1. The biggest concern (18) is ethical, indicating that how we use test results matters as much as the science behind them.

2. Genetic testing (10) and Bayes’ Theorem (10) each have individual issues, but their intersection (8) shows that misinterpreting test data statistically can amplify problems.

3. The core problem (5) is when all three issues converge, such as when misleading test results create statistical confusion and lead to unethical decision-making.
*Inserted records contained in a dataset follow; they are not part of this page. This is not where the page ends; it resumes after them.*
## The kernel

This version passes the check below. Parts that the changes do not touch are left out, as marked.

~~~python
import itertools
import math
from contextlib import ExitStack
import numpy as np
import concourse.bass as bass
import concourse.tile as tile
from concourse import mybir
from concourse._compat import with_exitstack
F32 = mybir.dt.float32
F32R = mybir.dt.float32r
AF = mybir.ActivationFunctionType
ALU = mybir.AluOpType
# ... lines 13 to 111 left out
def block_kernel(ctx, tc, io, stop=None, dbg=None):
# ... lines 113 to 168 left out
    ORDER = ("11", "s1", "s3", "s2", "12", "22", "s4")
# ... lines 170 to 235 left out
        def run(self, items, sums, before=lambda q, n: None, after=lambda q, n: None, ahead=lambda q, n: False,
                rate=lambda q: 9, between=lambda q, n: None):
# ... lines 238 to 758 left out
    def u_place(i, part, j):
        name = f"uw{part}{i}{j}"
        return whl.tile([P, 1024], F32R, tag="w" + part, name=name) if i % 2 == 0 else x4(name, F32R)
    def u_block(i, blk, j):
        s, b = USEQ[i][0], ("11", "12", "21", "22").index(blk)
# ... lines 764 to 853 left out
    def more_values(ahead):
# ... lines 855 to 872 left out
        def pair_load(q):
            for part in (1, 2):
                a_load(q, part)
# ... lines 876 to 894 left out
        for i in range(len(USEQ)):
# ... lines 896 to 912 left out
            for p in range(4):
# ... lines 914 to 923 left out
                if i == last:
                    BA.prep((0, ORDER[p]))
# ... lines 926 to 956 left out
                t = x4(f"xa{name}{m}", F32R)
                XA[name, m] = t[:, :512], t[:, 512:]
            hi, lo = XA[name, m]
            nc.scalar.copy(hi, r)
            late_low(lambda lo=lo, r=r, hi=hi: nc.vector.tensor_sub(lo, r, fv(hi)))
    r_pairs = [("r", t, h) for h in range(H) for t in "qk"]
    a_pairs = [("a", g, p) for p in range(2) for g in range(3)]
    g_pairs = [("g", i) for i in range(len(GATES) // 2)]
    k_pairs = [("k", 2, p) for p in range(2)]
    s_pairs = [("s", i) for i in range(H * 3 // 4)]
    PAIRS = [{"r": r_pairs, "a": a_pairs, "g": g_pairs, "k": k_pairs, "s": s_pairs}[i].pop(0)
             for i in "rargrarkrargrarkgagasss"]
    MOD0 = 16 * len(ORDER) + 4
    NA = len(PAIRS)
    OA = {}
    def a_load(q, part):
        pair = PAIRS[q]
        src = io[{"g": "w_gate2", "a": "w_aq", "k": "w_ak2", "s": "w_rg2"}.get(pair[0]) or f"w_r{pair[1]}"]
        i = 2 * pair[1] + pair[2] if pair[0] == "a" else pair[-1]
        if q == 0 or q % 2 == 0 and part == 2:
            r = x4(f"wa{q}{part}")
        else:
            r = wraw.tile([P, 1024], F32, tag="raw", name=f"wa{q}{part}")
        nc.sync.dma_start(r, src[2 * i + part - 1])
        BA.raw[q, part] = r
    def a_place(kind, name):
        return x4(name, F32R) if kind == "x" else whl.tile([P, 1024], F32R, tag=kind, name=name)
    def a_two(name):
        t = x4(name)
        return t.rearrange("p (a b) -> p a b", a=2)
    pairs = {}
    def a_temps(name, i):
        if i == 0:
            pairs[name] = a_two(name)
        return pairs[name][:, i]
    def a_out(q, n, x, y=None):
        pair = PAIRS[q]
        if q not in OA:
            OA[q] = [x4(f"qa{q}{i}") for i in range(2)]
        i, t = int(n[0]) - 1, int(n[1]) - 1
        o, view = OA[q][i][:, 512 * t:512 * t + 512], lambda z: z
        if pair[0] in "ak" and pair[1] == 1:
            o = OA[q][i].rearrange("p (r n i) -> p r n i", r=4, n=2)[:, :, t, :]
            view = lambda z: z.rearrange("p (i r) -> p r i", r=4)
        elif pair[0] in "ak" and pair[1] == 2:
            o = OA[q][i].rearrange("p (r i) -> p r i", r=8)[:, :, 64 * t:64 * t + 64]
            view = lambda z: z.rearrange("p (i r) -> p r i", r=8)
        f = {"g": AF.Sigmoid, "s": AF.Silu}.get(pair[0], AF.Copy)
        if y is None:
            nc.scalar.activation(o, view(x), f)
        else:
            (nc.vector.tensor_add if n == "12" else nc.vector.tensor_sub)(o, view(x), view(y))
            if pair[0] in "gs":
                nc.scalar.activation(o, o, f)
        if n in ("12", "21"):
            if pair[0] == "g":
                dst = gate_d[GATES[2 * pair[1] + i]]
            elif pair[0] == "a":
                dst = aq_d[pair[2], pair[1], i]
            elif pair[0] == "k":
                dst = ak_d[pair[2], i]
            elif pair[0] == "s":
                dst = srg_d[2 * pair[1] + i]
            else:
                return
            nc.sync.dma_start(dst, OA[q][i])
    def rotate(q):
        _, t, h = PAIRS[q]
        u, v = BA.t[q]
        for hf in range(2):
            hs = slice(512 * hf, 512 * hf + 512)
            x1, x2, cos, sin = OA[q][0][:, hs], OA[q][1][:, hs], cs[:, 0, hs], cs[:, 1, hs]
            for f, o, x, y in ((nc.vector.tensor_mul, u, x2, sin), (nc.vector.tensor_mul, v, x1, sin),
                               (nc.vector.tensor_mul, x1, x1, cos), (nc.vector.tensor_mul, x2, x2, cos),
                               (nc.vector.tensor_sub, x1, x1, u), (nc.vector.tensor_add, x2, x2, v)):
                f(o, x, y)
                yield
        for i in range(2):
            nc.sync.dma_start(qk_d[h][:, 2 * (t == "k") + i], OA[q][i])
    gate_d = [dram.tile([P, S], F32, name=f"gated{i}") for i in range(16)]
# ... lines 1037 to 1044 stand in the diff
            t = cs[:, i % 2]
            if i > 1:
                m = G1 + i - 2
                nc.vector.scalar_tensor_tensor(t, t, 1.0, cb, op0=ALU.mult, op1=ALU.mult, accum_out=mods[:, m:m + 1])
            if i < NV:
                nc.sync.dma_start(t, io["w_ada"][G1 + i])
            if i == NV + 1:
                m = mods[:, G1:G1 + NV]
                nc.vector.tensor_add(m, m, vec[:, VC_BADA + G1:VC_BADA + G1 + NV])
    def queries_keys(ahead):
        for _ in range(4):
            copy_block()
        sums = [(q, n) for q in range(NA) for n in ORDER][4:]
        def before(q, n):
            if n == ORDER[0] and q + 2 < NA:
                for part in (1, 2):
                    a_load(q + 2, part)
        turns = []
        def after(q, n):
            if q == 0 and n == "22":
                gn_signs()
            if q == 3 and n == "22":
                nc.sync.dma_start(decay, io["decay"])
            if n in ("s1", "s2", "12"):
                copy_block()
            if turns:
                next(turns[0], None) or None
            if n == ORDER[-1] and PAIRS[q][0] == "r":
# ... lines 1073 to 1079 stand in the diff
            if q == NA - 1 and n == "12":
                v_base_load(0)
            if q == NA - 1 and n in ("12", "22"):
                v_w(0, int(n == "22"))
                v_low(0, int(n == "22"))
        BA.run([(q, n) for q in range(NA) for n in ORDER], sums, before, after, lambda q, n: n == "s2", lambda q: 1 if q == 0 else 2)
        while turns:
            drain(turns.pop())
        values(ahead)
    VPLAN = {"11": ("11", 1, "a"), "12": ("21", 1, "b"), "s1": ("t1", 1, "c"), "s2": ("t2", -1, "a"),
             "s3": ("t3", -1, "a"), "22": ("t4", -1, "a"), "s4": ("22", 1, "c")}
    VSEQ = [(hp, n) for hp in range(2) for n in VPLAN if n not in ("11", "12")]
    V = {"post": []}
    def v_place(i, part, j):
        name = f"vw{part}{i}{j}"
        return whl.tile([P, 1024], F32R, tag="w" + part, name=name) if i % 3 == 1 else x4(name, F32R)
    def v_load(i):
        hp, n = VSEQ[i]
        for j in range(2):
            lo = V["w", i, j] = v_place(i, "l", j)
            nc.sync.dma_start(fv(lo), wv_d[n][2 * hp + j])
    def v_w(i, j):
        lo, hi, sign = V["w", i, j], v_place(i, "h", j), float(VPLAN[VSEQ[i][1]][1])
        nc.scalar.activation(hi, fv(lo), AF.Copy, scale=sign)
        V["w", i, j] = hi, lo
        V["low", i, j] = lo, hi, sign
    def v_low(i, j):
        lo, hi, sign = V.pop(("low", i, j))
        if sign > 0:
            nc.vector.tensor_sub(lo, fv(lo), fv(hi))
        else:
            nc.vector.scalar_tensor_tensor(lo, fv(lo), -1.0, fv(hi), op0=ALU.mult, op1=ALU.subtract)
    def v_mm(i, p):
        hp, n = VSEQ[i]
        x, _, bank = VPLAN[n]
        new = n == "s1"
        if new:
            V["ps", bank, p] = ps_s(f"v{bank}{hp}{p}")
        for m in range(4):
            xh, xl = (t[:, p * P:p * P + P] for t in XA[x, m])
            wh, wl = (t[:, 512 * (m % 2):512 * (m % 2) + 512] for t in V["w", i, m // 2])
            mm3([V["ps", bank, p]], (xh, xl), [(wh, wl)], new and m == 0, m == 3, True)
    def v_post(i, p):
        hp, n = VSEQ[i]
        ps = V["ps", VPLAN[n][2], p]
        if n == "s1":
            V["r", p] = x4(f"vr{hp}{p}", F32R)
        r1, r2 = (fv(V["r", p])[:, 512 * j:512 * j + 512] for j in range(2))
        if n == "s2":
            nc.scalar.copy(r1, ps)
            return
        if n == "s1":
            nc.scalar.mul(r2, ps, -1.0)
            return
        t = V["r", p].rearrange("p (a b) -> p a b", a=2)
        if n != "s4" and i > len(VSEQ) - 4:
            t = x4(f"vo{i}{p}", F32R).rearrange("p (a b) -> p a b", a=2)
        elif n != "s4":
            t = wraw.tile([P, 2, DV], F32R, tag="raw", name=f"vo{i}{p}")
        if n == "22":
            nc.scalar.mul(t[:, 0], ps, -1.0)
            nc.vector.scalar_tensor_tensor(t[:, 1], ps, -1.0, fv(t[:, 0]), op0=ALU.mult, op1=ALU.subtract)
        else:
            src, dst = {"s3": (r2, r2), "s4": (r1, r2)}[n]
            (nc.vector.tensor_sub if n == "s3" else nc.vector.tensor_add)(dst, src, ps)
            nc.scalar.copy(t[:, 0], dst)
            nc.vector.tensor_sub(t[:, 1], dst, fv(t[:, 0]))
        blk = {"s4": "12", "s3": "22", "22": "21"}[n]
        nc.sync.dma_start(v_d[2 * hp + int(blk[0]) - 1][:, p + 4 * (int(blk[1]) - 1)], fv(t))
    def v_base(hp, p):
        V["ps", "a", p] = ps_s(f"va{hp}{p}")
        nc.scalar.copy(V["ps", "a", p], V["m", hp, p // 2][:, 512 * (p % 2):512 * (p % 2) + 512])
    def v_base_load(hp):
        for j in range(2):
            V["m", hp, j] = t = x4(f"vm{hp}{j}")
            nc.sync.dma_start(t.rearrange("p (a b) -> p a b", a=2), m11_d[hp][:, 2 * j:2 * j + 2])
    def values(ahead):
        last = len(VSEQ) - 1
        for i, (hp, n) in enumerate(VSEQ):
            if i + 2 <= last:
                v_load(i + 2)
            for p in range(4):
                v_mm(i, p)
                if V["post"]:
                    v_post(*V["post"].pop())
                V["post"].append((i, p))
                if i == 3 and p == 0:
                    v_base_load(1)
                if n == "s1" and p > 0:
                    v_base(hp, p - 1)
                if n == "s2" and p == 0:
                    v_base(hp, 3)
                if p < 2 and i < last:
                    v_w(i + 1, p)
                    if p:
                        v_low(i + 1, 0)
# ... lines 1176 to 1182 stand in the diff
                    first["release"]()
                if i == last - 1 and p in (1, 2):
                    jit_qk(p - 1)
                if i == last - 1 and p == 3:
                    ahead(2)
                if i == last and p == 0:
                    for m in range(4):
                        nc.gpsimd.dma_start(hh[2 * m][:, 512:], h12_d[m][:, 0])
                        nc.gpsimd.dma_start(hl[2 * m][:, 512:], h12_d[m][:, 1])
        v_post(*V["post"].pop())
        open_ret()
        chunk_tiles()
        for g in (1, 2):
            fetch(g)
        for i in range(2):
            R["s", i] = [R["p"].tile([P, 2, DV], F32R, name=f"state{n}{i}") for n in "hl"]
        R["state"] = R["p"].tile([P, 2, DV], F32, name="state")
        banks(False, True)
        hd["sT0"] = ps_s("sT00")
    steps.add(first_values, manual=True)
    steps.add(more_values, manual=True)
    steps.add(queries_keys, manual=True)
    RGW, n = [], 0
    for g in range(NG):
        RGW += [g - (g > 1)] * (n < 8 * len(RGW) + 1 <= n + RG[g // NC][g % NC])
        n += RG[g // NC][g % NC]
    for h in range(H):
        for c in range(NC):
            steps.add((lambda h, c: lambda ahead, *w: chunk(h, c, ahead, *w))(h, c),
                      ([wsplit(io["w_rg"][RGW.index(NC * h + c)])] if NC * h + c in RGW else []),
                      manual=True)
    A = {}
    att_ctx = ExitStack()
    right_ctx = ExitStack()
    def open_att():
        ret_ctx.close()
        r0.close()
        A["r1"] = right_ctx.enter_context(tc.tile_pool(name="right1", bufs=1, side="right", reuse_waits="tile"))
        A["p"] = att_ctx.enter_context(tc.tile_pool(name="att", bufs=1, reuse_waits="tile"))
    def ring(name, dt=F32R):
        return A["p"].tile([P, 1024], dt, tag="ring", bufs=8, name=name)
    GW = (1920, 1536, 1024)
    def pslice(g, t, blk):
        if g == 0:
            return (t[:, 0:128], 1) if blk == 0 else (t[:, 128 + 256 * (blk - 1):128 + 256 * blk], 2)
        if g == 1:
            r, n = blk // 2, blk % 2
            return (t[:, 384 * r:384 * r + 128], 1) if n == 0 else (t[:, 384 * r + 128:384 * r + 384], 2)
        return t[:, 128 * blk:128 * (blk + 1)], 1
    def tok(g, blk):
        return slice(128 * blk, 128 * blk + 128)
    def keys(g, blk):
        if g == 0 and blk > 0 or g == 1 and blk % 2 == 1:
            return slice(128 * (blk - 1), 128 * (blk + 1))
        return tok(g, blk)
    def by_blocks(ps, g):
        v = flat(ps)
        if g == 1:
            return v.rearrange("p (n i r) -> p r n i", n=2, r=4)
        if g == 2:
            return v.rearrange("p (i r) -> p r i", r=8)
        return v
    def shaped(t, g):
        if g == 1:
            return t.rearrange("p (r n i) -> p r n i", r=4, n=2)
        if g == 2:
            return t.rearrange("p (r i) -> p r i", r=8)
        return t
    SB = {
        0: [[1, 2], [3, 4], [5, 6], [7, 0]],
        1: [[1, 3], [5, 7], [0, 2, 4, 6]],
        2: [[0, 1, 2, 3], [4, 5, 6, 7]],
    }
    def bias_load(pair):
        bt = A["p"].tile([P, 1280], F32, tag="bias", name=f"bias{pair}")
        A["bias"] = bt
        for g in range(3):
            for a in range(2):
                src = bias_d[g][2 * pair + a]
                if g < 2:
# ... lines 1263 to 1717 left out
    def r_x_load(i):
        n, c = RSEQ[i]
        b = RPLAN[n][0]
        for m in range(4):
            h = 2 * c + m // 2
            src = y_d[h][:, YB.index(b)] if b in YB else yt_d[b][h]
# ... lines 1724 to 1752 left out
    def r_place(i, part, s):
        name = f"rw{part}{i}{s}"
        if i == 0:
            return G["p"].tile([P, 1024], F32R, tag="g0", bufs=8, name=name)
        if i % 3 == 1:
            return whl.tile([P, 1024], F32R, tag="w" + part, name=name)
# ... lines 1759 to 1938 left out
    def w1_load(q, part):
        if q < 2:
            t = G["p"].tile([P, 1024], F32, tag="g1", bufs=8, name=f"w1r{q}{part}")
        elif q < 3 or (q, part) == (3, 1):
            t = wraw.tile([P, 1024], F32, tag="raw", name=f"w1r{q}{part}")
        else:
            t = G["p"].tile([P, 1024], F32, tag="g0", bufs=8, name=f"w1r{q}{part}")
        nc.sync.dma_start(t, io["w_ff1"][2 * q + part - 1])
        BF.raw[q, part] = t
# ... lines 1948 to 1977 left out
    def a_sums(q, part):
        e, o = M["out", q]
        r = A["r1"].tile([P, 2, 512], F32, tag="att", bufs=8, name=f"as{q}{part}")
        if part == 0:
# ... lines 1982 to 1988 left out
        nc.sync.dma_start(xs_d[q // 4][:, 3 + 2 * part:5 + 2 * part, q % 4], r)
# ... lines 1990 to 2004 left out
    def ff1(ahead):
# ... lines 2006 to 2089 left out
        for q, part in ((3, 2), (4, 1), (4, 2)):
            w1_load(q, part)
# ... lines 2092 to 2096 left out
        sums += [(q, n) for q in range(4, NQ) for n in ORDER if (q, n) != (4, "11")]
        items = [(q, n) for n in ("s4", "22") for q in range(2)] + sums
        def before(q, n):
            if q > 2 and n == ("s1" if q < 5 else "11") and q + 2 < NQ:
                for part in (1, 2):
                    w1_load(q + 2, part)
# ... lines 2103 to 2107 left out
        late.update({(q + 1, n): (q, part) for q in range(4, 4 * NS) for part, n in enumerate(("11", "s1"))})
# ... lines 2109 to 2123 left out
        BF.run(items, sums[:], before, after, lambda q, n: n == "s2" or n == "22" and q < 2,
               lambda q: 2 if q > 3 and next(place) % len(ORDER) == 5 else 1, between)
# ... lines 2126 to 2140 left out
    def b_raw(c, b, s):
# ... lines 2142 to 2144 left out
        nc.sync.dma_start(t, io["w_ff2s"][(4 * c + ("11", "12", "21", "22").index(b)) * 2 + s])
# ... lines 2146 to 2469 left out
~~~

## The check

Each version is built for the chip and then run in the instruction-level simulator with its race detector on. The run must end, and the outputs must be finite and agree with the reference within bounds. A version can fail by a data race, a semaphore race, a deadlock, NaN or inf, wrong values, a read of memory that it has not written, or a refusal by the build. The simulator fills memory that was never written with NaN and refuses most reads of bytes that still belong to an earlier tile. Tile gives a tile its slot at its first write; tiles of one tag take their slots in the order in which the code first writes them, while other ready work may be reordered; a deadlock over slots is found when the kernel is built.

Breakdown of the Venn Diagram with Emphasis on Ethical Dilemmas from Test Inefficiency  

The most critical overlap in this discussion is between Genetic Testing Limitations and Ethical Concerns (18). This section focuses on how the inefficacy of the test contributes to unethical exclusion of dogs from the breeding pool, despite their potential to improve the breed in other ways.  

Key Takeaways

  • Genetic Testing & Ethical Concerns Overlap (18)
  • Excluding genetically “At Risk” dogs removes valuable contributions to the breed. 

A dog with exceptional working ability, sound structure, or strong longevity genes might be discarded based solely on an unreliable test.  

  • False positives are particularly damaging. 

Because many “At Risk” dogs never develop DM, removing them from breeding programs is an unnecessary restriction that reduces genetic diversity.  

  • A flawed test influences irreversible decisions. 

Unlike a health screening for a currently existing disease, DM genetic tests are being used preemptively to eliminate breeding options—despite the fact that many of these dogs will never experience symptoms.  While Bayesian misinterpretations can cause confusion, the real-world impact is more about test limitations than statistical error.  

Ethical concerns arise independently of statistical flaws—even if interpreted correctly, the test itself is still problematic.  The primary concern is not just misinterpreting the test, but the flawed decision-making that results from over-reliance on it.  

  • The breed-wide impact is long-term and systemic. 

Widespread over-reliance on this test can lead to an artificially restricted gene pool, potentially increasing the prevalence of other heritable diseases that are not being considered.  

Why This Overlap is More Significant than Others

While Bayes’ Theorem’s application still plays a role in misinterpretation of test results, the real-world impact is felt most strongly in breeding ethics. The consequences of excluding genetically valuable dogs go beyond just miscalculated probabilities— they have tangible, long-term effects on the health and viability of future generations.  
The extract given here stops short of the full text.